Panasonic's Toughbook CF-U1 gets reviewed
While Panny's Toughbook CF-U1 looks mighty novel, is it really worth the cost to have it added to your gadget collection? For those who've never quite been able to wrap their noodle around the whole UMPC concept, TrustedReviews bets that you'll be able to overlook this one without losing any sleep. All in all, the CF-U1 seemed to make the best of an awkward situation by excelling at tasks that would likely take place in everyday field work, but the average joe / jane may want to see one in person before buying blind. Yeah, hot-swappable batteries, an Atom CPU and a full QWERTY keypad are lovely additions, but if you've never needed a UMPC before (let alone one built for extreme scenarios), you aren't apt to gain a whole lot from owning this one. Hit the read link for the full spill.



















The screenshot looks stretched.
o I just think the resolution of image on the screen is 4:3 while the screen itself is wider than that ratio.
Looks like a crap book
This is an industrial device, intended for shop floors, delivery people, etc.
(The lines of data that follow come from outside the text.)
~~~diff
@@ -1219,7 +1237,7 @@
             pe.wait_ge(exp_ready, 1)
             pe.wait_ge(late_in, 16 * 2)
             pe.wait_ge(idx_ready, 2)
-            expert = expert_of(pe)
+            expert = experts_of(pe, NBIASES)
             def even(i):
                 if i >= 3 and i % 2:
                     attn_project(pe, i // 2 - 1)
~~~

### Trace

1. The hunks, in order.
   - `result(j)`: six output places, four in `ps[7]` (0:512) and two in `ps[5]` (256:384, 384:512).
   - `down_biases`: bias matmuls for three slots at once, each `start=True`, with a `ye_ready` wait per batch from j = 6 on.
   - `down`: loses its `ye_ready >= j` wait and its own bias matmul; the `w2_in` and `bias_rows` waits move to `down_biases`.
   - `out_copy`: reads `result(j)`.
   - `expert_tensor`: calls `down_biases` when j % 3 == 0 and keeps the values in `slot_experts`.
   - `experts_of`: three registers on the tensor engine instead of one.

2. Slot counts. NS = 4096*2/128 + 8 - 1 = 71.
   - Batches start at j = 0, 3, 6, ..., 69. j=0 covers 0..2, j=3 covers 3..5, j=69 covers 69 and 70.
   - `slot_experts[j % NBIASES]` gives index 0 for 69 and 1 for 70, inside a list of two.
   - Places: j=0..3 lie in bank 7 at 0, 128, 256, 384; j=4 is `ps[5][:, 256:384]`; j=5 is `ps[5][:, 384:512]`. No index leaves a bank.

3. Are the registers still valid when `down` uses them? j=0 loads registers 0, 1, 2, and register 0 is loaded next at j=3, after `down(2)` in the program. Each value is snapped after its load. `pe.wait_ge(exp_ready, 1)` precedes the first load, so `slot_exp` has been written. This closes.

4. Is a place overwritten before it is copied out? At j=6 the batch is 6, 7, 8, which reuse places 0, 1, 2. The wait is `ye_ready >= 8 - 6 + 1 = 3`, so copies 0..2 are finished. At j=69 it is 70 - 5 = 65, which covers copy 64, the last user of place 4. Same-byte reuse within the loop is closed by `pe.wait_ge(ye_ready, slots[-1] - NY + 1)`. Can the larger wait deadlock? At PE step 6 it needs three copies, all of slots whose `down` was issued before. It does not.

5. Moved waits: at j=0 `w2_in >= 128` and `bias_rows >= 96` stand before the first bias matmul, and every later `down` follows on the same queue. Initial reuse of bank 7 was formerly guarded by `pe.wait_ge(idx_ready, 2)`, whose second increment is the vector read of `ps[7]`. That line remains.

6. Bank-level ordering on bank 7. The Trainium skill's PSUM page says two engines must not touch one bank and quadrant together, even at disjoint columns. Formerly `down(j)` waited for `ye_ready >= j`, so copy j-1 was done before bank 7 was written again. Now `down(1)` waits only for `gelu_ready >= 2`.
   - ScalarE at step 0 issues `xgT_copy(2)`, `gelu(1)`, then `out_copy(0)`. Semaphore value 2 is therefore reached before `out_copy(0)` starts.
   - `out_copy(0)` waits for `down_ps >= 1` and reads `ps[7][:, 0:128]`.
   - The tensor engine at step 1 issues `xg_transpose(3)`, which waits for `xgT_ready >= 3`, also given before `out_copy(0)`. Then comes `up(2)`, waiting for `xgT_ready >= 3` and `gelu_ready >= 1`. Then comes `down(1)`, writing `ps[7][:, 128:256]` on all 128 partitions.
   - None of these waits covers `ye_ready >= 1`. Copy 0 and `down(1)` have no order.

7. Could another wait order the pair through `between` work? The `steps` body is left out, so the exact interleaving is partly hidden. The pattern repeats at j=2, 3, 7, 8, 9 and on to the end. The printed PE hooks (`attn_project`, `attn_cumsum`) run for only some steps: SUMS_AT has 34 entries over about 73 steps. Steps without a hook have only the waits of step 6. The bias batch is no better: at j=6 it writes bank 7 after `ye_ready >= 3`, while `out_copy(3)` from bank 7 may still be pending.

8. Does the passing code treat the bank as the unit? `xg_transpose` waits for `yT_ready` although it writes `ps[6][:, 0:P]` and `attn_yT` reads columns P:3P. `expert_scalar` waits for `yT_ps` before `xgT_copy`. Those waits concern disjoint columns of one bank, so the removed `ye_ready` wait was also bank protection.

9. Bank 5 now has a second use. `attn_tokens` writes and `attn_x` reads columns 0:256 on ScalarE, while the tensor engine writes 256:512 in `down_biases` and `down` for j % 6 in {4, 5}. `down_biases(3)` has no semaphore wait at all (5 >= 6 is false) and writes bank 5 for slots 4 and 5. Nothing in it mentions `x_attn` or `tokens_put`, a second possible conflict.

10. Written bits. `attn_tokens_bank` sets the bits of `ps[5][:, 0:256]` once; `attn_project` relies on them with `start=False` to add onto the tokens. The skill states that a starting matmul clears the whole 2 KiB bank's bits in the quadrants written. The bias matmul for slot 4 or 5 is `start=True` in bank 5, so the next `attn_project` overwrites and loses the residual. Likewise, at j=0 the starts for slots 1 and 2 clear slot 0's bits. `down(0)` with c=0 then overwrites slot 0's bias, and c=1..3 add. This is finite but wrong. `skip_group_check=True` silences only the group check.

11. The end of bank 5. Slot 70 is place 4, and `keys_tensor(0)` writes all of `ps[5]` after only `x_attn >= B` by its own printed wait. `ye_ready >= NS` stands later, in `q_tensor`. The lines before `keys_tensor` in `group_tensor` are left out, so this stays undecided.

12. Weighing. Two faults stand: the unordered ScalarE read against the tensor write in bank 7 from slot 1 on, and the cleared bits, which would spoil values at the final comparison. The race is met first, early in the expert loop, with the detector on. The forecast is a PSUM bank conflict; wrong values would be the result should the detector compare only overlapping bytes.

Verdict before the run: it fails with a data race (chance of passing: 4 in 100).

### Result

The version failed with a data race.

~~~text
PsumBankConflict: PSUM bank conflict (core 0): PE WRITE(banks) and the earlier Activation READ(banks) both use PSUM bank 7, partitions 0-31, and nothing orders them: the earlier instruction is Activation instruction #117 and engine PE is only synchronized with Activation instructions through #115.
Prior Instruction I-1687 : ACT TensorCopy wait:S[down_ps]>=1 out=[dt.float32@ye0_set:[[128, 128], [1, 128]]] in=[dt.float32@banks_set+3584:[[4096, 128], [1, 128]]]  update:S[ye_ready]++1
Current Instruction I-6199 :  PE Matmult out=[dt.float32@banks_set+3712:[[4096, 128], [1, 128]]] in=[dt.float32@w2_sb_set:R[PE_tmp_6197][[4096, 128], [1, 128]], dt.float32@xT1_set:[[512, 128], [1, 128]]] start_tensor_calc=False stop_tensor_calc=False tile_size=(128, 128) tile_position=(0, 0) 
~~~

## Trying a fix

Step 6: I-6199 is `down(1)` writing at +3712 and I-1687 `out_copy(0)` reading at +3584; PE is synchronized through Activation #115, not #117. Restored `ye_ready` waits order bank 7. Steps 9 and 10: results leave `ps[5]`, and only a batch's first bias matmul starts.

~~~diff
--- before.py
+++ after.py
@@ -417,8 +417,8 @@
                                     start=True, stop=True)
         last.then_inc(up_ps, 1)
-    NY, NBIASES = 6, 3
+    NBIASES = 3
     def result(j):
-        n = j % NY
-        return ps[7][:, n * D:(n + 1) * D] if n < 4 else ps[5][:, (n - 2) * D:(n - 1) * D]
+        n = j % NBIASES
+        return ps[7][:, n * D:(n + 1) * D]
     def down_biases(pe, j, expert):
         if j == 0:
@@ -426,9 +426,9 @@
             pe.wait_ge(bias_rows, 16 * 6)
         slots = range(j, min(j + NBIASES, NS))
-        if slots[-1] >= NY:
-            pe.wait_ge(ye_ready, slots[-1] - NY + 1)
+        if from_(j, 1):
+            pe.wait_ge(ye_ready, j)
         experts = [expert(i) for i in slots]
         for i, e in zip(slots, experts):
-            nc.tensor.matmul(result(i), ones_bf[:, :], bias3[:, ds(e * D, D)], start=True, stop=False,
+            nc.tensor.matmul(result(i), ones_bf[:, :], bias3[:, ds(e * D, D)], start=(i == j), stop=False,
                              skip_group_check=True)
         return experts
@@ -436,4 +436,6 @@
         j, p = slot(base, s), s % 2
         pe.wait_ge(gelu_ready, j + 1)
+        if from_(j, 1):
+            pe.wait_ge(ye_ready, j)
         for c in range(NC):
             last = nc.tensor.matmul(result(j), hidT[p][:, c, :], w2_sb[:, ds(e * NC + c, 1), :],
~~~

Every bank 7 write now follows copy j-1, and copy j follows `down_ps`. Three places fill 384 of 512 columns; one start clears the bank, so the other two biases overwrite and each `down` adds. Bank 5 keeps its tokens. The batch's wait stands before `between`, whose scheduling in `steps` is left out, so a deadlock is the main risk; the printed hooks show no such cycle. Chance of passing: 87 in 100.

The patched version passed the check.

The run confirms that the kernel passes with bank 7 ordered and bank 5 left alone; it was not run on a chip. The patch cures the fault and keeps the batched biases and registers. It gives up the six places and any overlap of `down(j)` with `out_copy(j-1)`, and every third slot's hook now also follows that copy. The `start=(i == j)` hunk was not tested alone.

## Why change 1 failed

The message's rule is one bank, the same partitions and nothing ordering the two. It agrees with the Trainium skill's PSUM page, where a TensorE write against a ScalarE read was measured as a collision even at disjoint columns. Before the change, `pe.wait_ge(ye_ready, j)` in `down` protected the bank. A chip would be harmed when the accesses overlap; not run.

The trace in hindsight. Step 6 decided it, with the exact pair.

It is not intended to be an accompaniment to your visits to Starbucks, though it could withstand some spills. :) The only way it is really interesting to Engadget readers (unless they really need a device like this) is considering what features it has they'd want to see in a consumer device.
It's interesting to me because I'm an absolute geek, and spend far too much reading about stuff I don't even have a remote interest in owning anyway (:
Though I wonder if that would be the sort of thing to bring on a backpacker trip. I mean, I don't think a whole lot of people would bother stealing it, and it would double as a weapon as well.
Now that was an awful post...
No, but this is a bad post:
http://robdamanii.com/macros/this-is-a-bad-post.jpg
FUGLY
for every pda/smartphone that's come out in the last couple of years appeasing the demand for a real touch keyboard, these guys sure dropped the ball with this chiclet crap.
Effing brilliant. I want one.
Here's a company putting real engineering talent in a machine for the rugged market and paying particular attention to usability for the target market. Using it in the rain? Yes please. Sun? Yup. This type of product excites me. Hot swappable batteries with 9 hours runtime? SIGN ME UP.
Unique. Absolutely unique product. Brilliant. With almost everyone else diong the same crap - excuse the French - this is a breath of fresh air on these pages.
It's interesting. Not too keen on the keyboard. Might be good for something a delivery person or in a cop car. Put a bar scanner on it.
The Toughbook has always been a great piece of equipment if you bang your computers around. This should do well.
It does come with a bar scanner (:
As was mentioned this is a device designed for ENTERPRISE users. IE business who buy products for employees who will drop them, throw them, try to pick the keys out (yes people do that out of boredom at work), etc.
So no, it's not a good alternative for bringing with you to the airport to surf the web. It IS a good solution if you're on top of a telephone pole trying to reference power line schematics during a rain storm.
My company is looking to buy 400+ lappys with these specs: touchscreen, long battery life, mobile broadband, portability (light). Anyone got any ideas. The ECS comes close but no touchscreen. Panasonics are too expensive.
I said this somewhere else, but I'll say it again. HP tx2500z has everything except long battery life (well 4 hours with 8 cell battery but that's not amazing) and I think Thinkpad x61t's have all of those things you want, but are a bit more expensive.
It looks absolutelly horror. Frankenstein of the Tablets.